ニュースから~「すごく悩んだ」「何回も涙」=被告に控訴勧める―裁判員経験者の男性・横浜地裁~

2010-11-17 06:45:04 | Weblog
「すごく悩んだ。何回も涙を流してしまった」。裁判員裁判初の死刑判決となった池田容之被告(32)の裁判を担当した裁判員経験者6人のうち50代の男性が、横浜地裁で記者会見に応じ、判決に至った心境を明らかにした。
 男性は「初めに弁護人が『極刑はやむを得ないが、被告の人間性を見てください』と言われて、これは本当に重いんだなとすごく悩みました」と振り返った上で、「何回も涙を流してしまった。今でも思い出すと流してしまう」と語った。
 裁判長が最後に「控訴を勧めます」と呼び掛けたことについて、「自分自身が被告の立場だとしてもすぐに控訴をお願いしたい」とした上で、被告へのメッセージとして「裁判長がおっしゃったように控訴してください」と述べた。
 公判では、検察側から遺体切断など残虐な場面について説明が繰り返されたが、「(遺体の)写真は通常の人は見るに堪えない。私も一瞬見てすぐに理解できなかった。見た方がいいのか見なかった方がいいか分からない」と話した。
 公判を通じての池田被告の変化について尋ねられると、「最初の公判では突っ張って見えた。(遺族が証言した際は)目を赤くしていた。本当に被害者の方の気持ちが分かっているように見えた」。これまで死刑の基準とされた永山基準については、裁判員になって初めて知ったことを明らかにした。




養老猛司さんのコラムを先日読みまして、そしてこのニュースを見て改めて死について考えます。わたし達は死を特別視します。しかし養老さんは日常の延長線上と考えます。死に接する機会がなく、また死という概念をある意味「隠す」教育により…引き算で殺人を使って教える、そういった愚かなレヴェルではなく…「生」に対する意識、それは自意識でもありますが、そういったものが強い状態の「大人」になります。

宗教は死について考えます。故に宗教を指針に持つと強いのです。わたしたち日本人は宗教を持ちません。宗教を悪用すると当然恐ろしいことになります。強い人間が揺るがずに「死」を扱うのですから。
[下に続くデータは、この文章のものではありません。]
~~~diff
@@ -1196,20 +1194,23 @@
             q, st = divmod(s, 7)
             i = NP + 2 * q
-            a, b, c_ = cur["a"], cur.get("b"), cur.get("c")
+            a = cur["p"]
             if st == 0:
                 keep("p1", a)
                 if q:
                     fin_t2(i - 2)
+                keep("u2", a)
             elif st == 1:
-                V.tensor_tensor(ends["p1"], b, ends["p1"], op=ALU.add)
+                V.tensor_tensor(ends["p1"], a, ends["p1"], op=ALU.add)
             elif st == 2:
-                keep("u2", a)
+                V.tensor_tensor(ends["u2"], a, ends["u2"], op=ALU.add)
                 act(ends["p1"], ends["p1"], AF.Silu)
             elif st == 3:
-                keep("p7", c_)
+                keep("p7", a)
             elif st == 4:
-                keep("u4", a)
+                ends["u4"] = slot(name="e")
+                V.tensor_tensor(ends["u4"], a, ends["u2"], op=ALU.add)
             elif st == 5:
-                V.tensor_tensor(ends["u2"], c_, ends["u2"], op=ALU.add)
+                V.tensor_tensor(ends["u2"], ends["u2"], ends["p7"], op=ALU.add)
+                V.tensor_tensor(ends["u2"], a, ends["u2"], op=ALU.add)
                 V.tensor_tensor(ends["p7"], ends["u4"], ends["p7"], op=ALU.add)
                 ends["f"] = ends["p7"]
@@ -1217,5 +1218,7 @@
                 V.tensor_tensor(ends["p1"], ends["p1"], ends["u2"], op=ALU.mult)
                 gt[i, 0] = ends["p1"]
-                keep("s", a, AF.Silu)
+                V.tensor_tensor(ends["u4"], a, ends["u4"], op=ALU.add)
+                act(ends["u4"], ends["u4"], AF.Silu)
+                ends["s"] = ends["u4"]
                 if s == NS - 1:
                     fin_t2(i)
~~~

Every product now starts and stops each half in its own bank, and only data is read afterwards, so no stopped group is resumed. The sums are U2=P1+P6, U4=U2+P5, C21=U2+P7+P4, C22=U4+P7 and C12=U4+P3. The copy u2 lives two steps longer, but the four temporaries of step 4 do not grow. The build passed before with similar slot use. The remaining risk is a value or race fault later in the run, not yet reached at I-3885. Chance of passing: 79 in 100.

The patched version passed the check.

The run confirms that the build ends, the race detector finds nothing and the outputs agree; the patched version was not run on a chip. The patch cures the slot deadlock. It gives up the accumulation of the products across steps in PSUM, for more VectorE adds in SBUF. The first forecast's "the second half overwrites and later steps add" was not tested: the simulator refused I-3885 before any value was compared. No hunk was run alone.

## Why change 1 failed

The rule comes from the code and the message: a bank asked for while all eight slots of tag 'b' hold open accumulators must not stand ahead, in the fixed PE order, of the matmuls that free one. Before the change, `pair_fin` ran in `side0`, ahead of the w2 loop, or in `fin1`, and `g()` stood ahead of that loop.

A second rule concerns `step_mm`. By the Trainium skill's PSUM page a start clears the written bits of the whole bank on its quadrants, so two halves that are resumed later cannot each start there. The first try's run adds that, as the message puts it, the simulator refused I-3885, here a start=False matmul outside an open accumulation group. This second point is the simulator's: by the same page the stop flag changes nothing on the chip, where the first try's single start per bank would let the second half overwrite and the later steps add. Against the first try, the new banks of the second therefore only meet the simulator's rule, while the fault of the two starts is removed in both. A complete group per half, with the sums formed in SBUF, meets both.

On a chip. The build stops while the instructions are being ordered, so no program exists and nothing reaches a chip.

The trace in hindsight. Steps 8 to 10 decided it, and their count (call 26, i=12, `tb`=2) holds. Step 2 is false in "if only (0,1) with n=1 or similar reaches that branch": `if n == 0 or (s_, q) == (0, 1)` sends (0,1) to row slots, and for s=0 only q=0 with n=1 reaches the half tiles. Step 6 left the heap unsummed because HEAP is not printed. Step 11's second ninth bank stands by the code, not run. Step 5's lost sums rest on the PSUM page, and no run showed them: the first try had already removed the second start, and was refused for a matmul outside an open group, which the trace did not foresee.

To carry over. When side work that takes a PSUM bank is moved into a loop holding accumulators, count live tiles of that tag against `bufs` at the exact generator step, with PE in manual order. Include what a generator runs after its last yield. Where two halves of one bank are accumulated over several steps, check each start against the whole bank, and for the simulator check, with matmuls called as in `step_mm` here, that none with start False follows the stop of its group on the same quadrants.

誤った過去の事件は無数に存在します。

数年前の祖父の通夜、火の番をした時、数時間「死」と直面しました。

裁判員裁判は国民全員が「死」に接する機会となります。何か「死」と向かう為の準備、「死」を向かい合う為の武装を、「死」を取り扱うパンフレットが必要ではないかと思います。

演劇やドラマの「死」の疑似体験は美化されてしまう可能性があり、扱いは慎重にせねばなりません。